The Card Counter : Une chance sur deux

 

L’existence, la Providence, l’âme, la Grâce…

Schrader (re)fait du Schrader, rien de révolutionnaire, ses préoccupations morales – le Bien, le Mal, la punition, la rédemption – peuvent déplaire, cependant il s’avère à tout instant assuré, sincère. Le cinéphile familier des fondamentaux affichés autrefois via Taxi Driver (Scorsese, 1976), Hardcore (1979), American Gigolo (1980), Mishima (1985) ou récemment First Reformed (2017), ainsi se (re)trouve vite en terrain (re)connu, presque convenu, aux cadres au cordeau, au rythme mesuré, à l’autarcie ouatée. Casinos écumés illico, tourmenté molto, mobilier de motel empaqueté comme Christo, sa vengeance surgelée cédée à (Monte-) Cristo, « William Tell » essaie de se semer lui-même, pas de bonne pomme à transpercer, de pouvoir à renverser, plutôt un gros fardeau à porter, à se tatouer, à s’imposer, une modestie de mise et de mises, jusqu’à la rencontre avec un fils juvénile, endeuillé, déboussolé, guère cultivé, très décidé à faire payer, kidnapping et roulette russe inclus, le prix élevé d’atrocités d’Amérique nordiste, d’injuste justice étatique, jadis de saison, commises en réunion, Abou Ghraib visualisé en perspective déformée, cauchemardée, à la limite du POV en VR ou 3D, enfer à tortionnaires de surprenante séquence en travelling avant de plan-séquence, lorsque des souvenirs davantage subjectifs, plus silencieux, quoique, encore réveillés au creux du pieux, miroitent la saleté des actes au moyen d’images à leur image. The Card Counter (2021) carbure à la culpabilité décuplée, individuelle, intime, dialogue donc à distance avec celle, médiatisée, plurielle, anonyme, de Redacted (De Palma, 2007). Si le cinéaste de Outrages (1989) portraiturait itou une poétique, une politique, tous acteurs/spectateurs/réalisateurs d’une réversible horreur, viol + féminicide en prime, le scénariste de Obsession (De Palma, 1976) ne se déleste de son sens un brin bressonien du classicisme subjectif, narratif, à fissa transformer le film en confession masculine, structurée en boucle bouclée d’emprisonnement discipliné, apprécié, émancipé.
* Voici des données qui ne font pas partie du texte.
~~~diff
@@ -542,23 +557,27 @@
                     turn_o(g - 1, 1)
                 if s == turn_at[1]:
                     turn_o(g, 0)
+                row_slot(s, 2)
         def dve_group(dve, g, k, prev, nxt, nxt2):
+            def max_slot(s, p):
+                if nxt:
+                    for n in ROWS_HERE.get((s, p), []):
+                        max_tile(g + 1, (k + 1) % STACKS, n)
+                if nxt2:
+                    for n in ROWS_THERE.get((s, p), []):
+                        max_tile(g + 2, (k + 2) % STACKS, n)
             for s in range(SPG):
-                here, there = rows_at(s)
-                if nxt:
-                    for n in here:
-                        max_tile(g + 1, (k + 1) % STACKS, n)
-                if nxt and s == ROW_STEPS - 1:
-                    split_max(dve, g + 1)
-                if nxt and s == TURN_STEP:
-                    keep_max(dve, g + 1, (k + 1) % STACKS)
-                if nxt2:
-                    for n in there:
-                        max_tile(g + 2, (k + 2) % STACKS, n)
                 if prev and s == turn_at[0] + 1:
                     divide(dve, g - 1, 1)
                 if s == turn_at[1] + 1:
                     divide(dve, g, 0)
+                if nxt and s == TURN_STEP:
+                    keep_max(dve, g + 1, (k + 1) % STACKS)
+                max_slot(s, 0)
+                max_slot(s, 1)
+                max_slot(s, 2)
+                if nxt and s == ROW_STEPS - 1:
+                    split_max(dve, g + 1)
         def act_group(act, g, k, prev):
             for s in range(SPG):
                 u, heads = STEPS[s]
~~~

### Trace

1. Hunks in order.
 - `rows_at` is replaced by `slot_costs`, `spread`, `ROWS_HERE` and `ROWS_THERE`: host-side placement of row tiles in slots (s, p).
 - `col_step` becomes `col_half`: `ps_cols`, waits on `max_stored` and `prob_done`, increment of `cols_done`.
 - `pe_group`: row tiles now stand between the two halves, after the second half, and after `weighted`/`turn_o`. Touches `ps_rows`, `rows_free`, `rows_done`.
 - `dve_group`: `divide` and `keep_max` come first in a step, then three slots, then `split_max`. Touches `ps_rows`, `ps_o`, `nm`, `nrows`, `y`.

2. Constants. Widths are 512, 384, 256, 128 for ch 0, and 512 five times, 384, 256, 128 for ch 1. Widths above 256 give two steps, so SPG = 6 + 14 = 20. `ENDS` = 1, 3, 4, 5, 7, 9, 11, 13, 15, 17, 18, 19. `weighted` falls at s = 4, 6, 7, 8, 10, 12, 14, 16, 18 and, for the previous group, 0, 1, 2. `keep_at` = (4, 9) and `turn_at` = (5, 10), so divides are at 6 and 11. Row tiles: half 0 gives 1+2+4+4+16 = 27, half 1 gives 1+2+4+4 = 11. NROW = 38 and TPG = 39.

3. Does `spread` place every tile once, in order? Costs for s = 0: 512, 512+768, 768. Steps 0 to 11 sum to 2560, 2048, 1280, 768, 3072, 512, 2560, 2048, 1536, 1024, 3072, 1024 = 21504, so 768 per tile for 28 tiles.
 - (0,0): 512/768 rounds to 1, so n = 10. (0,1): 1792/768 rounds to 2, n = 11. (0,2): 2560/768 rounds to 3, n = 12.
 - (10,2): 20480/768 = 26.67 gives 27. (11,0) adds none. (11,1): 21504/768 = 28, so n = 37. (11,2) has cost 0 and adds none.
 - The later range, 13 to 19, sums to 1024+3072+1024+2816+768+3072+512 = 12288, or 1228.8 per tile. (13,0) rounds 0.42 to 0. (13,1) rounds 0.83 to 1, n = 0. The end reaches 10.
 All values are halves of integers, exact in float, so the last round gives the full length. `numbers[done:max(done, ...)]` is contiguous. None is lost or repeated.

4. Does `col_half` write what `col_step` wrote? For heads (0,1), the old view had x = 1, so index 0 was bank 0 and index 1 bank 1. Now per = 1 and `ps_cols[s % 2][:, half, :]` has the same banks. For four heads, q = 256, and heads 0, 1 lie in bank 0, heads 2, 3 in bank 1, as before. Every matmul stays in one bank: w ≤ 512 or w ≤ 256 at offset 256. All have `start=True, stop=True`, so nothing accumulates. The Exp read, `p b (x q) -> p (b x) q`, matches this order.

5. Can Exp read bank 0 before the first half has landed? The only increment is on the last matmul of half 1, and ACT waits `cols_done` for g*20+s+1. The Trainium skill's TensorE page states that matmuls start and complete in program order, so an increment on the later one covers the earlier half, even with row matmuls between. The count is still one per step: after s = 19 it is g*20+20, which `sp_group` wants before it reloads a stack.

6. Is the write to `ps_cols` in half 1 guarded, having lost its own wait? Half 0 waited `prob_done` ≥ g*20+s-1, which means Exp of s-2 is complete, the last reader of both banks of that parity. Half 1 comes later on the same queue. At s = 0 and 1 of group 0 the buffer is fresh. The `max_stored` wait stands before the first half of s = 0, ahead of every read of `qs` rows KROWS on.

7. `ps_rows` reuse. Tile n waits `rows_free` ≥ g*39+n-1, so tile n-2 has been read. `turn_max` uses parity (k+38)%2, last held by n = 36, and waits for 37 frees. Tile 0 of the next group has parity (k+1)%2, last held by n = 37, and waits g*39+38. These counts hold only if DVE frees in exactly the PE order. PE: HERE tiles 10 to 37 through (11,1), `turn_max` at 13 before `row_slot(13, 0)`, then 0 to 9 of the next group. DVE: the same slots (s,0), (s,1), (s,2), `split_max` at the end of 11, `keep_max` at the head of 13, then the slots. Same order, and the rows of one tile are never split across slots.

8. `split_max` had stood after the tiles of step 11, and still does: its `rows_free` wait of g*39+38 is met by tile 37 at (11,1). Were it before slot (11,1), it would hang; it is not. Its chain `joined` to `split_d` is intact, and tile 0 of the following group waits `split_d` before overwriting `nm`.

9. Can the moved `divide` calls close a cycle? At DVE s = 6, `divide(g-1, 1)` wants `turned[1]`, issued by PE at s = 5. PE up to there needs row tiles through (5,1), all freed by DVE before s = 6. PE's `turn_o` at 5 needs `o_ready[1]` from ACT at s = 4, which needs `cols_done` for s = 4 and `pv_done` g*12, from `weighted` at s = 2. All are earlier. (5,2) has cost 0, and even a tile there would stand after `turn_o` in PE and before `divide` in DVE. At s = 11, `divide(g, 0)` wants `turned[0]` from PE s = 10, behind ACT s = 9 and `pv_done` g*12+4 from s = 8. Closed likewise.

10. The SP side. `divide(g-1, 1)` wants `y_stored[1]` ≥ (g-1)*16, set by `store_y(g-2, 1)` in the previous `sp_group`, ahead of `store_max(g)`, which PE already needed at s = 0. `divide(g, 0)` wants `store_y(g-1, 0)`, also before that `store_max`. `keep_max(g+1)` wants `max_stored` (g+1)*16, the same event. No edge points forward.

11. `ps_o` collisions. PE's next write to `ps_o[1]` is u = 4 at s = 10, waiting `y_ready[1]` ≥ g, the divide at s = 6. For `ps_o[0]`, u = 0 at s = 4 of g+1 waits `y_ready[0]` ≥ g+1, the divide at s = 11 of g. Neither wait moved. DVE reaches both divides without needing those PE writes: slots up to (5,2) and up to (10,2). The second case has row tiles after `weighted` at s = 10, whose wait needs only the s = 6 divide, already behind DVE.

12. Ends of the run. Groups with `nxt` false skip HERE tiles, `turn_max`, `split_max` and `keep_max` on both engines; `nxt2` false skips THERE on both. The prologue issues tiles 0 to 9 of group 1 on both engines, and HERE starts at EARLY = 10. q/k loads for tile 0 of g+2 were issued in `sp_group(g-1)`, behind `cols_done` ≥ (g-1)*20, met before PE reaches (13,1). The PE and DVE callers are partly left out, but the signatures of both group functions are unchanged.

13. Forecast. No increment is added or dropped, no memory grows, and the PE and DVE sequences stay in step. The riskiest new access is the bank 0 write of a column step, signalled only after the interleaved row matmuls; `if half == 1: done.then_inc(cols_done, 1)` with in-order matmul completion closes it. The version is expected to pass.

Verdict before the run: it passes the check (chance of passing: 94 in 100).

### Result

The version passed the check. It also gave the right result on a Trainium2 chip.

À jamais traumatisé par l’épilogue chouette de Pickpocket (Bresson, 1959), cf. la fin du destin du Richard Gere, notre apôtre Paul le revisite à nouveau ici, désormais placé sous le signe du sourire mutique, d’une concorde d’index noir et blanc associés sur grand écran, fi de la frontière en verre, séparation-réunion carcérale et interraciale, vocable à vomir usité aux désunis USA, oui-da, en écho à Michel-Ange, mon sombre ange. Car The Card Counter réutilise à sa guise le martial triolisme de Yakusa (Pollack, 1975), en partie co-écrit par les frères Schrader, appréciez le japonisme discret à l’entrée du parc aux structures électriques colorées, histoire d’amitié puis d’amour adulte, sans tumulte, à scène de sexe puritaine, pudique, disons domestique, surtout par rapport à l’érotisme racé, nocturne, fébrile, de La Féline (Schrader, 1982). Adoubé par Obama et les Cahiers du cinéma, ouh là là, ponctué de paroles (musicales) dispensables, Marty produit, effet playlist garanti, interprété de manière remarquable, mention spéciale à Tiffany Haddish, à sa tendresse lucide, sexy et complice, l’opus de poker, clins d’œil adéquats à L’Arnaqueur (Rossen, 1961) et Le Kid de Cincinnati (Jewison, 1965), ne manque de cœur, un peu de suspense, comporte un Ukrainien crétin, malin, Bill en voix off voudrait bien lui faire bouffer la bannière étoilée. Sa moralité désenchantée, pas désespérée, rappelle en bref, dans le sillage de Snake Eyes (De Palma, 1998), que l’argent n’achète rien d’essentiel, d’existentiel, a posteriori la tranquillité d’esprit, que la chance ou la malchance ou la seconde chance jouent un jeu sérieux, dangereux, à l’ombre constante et clinquante de la mauvaise conscience, que le suicide s’associe au sacrifice, l’infanticide au parricide, les crimes de guerre aux conférences sécuritaires. Radiographie radicale d’un pays de proche passé, d’impossible oubli, du commerce des armes sans états d’âme (en peine), la France effarante de Monsieur Macron, épicier décomplexé de Rafale à Dubaï, peut toutefois (se) la fermer, nous épargner son sempiternel couplet d’antiaméricanisme complexé (la Libération, admettons), de droits de l’homme de fait désormais défaits, discriminés, emmerdés, pas vrai, The Card Counter raconte, (re)fait les comptes, conte/compte de cartes patraques, d’addiction par procuration, autorisée, aseptisée. Au royaume macabre et monotone, statistique et psychologique, répète, expie, choisis la/ta vie.